▶ _WHAT THE TASK REQUIRES_
Report each line of the data below in which "over" appears.

▶ _Items from a dataset_
▽

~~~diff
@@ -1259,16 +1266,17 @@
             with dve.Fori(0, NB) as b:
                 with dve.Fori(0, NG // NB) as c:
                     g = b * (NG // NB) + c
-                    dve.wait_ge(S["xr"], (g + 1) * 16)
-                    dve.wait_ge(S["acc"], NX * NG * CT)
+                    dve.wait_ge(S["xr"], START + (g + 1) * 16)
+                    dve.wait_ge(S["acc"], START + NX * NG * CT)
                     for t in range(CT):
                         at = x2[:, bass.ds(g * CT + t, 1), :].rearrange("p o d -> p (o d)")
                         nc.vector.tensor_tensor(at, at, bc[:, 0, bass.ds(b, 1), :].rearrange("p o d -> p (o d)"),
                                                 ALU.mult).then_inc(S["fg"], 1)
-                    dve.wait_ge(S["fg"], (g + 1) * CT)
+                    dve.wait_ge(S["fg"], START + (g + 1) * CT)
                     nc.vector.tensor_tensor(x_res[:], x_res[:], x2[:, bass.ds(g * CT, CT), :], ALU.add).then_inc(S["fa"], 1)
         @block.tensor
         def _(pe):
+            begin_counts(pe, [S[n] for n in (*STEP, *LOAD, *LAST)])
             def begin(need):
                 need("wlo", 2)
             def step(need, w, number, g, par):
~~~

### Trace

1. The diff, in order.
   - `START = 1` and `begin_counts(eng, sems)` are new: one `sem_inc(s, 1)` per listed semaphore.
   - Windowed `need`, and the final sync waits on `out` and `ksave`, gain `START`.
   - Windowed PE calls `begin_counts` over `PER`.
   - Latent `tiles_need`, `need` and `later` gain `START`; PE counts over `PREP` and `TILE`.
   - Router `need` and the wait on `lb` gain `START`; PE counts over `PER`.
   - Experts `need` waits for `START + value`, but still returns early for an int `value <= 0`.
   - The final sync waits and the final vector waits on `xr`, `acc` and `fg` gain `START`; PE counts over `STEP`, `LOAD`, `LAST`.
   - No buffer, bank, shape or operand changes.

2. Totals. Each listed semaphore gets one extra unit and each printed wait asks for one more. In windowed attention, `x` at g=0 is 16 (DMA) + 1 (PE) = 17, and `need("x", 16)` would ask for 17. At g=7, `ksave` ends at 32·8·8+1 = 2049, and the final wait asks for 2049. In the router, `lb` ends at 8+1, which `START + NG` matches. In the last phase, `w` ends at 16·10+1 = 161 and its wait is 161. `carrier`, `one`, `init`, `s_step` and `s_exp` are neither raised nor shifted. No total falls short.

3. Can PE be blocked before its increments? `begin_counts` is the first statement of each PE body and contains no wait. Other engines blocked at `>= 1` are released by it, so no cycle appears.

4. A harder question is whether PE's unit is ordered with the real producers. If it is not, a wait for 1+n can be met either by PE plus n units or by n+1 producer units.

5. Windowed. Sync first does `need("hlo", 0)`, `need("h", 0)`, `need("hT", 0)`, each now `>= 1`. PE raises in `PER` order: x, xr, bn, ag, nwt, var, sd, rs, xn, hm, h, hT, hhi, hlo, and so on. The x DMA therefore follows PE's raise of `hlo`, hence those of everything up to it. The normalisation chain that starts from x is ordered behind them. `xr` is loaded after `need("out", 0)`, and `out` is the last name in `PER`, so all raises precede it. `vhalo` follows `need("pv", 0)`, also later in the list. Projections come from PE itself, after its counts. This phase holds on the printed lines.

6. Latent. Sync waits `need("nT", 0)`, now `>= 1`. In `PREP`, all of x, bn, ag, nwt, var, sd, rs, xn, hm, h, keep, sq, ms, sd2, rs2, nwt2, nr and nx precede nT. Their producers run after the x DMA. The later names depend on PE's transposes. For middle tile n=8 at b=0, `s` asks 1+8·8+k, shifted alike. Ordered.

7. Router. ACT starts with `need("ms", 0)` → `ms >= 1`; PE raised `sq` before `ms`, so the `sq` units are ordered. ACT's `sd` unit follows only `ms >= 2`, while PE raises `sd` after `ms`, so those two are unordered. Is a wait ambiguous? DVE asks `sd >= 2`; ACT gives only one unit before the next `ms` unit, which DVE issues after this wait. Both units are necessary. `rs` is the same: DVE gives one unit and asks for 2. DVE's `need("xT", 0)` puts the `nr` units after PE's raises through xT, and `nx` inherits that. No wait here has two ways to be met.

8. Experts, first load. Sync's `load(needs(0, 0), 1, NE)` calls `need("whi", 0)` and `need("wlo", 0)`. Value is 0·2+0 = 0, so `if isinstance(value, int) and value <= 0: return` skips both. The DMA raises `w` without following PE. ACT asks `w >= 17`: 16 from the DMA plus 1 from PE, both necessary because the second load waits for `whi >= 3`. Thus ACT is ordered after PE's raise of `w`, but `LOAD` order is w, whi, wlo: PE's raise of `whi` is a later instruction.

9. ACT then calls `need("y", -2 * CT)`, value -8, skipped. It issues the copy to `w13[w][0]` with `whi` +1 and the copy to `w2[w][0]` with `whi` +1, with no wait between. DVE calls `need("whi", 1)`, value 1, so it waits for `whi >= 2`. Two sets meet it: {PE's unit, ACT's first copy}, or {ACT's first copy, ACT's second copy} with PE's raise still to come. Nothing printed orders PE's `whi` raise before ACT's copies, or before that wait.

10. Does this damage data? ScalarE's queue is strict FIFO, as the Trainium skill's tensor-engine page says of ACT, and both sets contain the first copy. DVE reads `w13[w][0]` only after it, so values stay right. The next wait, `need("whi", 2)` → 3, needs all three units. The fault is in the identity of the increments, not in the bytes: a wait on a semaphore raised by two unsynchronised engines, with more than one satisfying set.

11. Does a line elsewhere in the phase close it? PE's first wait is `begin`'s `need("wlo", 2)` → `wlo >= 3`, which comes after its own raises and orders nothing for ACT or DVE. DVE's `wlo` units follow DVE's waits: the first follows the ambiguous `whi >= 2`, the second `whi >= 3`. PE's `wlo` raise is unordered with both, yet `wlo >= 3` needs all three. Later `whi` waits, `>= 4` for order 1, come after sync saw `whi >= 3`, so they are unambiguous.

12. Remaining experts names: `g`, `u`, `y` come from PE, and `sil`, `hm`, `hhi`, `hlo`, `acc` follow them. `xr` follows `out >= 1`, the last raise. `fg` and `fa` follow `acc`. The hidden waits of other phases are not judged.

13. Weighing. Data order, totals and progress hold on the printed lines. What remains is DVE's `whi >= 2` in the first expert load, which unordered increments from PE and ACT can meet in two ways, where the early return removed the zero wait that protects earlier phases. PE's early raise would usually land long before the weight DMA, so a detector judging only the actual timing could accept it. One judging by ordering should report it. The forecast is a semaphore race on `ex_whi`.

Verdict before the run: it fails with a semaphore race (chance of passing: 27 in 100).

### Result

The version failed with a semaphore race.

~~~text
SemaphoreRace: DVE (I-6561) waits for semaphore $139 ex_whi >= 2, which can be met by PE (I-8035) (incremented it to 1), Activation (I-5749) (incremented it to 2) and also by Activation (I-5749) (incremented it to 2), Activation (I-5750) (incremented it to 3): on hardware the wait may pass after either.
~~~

△

▶ _ANSWER FOR THIS EXERCISE_
   - Windowed PE calls `begin_counts` over `PER`.
   - Latent `tiles_need`, `need` and `later` gain `START`; PE counts over `PREP` and `TILE`.
   - Router `need` and the wait on `lb` gain `START`; PE counts over `PER`.
   - The final sync waits and the final vector waits on `xr`, `acc` and `fg` gain `START`; PE counts over `STEP`, `LOAD`, `LAST`.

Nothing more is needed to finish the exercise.